§ **Collected data entries**:

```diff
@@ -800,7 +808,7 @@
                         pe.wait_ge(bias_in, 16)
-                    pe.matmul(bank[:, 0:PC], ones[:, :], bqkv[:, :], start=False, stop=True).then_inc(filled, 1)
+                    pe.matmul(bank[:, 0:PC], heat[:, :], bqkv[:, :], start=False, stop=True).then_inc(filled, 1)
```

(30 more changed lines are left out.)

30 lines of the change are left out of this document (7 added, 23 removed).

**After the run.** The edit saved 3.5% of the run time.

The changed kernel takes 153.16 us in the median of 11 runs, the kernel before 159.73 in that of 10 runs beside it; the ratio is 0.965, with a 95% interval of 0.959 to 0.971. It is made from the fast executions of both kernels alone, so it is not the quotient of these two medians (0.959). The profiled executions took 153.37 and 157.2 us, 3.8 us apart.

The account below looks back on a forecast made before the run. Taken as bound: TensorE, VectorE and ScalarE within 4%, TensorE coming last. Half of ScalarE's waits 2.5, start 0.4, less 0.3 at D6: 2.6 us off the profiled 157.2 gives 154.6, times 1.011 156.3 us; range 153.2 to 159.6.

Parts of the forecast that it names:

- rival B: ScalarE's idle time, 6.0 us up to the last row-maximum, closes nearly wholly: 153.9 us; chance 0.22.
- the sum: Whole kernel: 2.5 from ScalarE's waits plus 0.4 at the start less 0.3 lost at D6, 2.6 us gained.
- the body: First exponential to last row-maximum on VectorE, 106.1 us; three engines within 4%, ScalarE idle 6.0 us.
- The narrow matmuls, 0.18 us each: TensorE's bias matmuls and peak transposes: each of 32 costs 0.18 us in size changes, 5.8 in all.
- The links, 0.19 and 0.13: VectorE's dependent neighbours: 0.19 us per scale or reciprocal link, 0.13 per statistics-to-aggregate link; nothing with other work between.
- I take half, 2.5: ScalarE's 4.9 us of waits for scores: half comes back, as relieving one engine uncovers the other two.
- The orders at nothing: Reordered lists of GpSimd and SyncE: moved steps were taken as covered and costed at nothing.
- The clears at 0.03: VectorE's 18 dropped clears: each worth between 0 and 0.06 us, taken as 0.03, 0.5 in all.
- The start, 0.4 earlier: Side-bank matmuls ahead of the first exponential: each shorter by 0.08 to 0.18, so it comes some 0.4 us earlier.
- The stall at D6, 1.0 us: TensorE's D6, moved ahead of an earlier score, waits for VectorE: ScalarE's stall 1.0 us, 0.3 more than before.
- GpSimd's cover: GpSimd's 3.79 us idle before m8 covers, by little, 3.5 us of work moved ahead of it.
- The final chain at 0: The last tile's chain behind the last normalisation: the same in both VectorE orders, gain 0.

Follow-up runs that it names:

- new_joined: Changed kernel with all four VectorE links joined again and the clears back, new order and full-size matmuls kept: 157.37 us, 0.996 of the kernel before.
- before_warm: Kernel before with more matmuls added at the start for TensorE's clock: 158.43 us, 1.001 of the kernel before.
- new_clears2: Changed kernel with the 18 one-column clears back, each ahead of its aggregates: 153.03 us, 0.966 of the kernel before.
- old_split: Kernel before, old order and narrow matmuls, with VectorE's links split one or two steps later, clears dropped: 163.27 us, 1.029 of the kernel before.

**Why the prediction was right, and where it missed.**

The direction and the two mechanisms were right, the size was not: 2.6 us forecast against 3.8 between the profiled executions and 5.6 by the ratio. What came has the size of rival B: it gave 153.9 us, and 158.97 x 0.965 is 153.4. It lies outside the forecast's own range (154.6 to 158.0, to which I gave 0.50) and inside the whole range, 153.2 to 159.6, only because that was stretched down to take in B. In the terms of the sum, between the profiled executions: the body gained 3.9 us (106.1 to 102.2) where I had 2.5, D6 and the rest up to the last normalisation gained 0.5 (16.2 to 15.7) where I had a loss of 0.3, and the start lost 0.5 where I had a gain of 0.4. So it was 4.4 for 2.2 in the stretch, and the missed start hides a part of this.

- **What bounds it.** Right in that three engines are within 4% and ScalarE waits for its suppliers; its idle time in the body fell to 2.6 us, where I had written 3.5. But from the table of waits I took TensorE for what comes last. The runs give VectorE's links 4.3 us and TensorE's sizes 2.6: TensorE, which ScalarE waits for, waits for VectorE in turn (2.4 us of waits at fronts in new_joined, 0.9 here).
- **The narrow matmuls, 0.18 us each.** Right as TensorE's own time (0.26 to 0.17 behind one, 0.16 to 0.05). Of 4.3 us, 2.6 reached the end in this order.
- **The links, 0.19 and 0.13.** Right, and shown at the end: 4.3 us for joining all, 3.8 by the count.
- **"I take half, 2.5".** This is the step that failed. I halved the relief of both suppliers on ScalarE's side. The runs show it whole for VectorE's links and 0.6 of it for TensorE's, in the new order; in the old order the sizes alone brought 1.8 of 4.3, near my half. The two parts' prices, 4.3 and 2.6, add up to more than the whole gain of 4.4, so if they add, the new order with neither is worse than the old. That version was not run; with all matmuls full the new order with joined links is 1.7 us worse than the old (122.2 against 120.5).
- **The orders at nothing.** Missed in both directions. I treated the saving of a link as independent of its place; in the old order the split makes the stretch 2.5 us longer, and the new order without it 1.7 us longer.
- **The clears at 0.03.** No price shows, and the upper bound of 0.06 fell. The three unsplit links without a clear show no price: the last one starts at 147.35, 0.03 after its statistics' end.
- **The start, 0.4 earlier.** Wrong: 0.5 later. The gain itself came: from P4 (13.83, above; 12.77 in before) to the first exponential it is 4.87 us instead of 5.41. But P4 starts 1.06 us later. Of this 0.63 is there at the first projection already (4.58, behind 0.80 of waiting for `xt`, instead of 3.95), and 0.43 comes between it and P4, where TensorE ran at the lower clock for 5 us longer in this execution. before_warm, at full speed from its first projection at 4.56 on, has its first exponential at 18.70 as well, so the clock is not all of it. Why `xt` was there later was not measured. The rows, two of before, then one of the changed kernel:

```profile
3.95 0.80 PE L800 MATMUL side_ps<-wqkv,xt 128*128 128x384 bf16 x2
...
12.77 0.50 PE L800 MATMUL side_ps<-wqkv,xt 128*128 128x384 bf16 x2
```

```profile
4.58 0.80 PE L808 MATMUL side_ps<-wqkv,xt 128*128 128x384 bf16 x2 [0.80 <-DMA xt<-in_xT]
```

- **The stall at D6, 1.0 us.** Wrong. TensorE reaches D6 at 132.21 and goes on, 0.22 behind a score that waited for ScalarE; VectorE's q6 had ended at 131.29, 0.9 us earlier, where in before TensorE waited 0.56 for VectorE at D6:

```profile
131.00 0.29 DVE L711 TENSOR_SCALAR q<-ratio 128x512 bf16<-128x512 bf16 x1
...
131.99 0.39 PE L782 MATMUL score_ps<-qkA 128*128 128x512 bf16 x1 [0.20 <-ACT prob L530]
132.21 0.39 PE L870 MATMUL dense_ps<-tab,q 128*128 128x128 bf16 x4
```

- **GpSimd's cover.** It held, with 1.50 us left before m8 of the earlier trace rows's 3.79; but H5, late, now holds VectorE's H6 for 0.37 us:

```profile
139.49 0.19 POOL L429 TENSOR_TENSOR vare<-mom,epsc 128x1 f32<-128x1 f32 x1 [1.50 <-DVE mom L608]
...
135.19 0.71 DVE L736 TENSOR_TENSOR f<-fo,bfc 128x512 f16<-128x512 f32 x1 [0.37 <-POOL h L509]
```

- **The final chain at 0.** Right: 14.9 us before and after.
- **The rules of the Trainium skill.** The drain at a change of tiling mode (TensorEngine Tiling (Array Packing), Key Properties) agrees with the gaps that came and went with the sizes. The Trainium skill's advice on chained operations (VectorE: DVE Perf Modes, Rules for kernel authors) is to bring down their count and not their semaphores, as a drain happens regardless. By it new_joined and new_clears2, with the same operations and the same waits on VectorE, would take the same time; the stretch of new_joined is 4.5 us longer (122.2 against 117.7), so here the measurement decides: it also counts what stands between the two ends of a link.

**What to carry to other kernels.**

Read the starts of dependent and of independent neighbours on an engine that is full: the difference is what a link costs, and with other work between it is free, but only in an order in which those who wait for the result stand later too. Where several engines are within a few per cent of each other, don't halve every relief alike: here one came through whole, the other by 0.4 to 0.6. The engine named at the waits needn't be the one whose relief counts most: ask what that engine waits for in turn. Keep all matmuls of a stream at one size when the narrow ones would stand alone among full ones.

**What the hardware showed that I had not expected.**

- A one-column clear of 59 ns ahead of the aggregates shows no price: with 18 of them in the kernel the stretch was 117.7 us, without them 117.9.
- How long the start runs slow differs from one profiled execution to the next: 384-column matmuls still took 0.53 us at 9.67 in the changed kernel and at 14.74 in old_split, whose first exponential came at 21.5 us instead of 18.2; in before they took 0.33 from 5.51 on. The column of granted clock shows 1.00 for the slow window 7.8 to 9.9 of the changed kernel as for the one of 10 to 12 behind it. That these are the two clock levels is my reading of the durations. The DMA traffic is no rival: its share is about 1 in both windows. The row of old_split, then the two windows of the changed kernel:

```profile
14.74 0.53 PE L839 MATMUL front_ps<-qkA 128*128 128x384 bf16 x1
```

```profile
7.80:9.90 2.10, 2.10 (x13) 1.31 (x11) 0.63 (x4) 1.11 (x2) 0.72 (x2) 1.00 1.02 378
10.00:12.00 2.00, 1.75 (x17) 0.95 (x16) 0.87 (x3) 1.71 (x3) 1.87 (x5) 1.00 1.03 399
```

§ **Problem details**: Gather each line of the records holding the string "sizes".

§ **Exercise solution**:
- **What bounds it.** Right in that three engines are within 4% and ScalarE waits for its suppliers; its idle time in the body fell to 2.6 us, where I had written 3.5. But from the table of waits I took TensorE for what comes last. The runs give VectorE's links 4.3 us and TensorE's sizes 2.6: TensorE, which ScalarE waits for, waits for VectorE in turn (2.4 us of waits at fronts in new_joined, 0.9 here).
- **"I take half, 2.5".** This is the step that failed. I halved the relief of both suppliers on ScalarE's side. The runs show it whole for VectorE's links and 0.6 of it for TensorE's, in the new order; in the old order the sizes alone brought 1.8 of 4.3, near my half. The two parts' prices, 4.3 and 2.6, add up to more than the whole gain of 4.4, so if they add, the new order with neither is worse than the old. That version was not run; with all matmuls full the new order with joined links is 1.7 us worse than the old (122.2 against 120.5).
- **The rules of the Trainium skill.** The drain at a change of tiling mode (TensorEngine Tiling (Array Packing), Key Properties) agrees with the gaps that came and went with the sizes. The Trainium skill's advice on chained operations (VectorE: DVE Perf Modes, Rules for kernel authors) is to bring down their count and not their semaphores, as a drain happens regardless. By it new_joined and new_clears2, with the same operations and the same waits on VectorE, would take the same time; the stretch of new_joined is 4.5 us longer (122.2 against 117.7), so here the measurement decides: it also counts what stands between the two ends of a link.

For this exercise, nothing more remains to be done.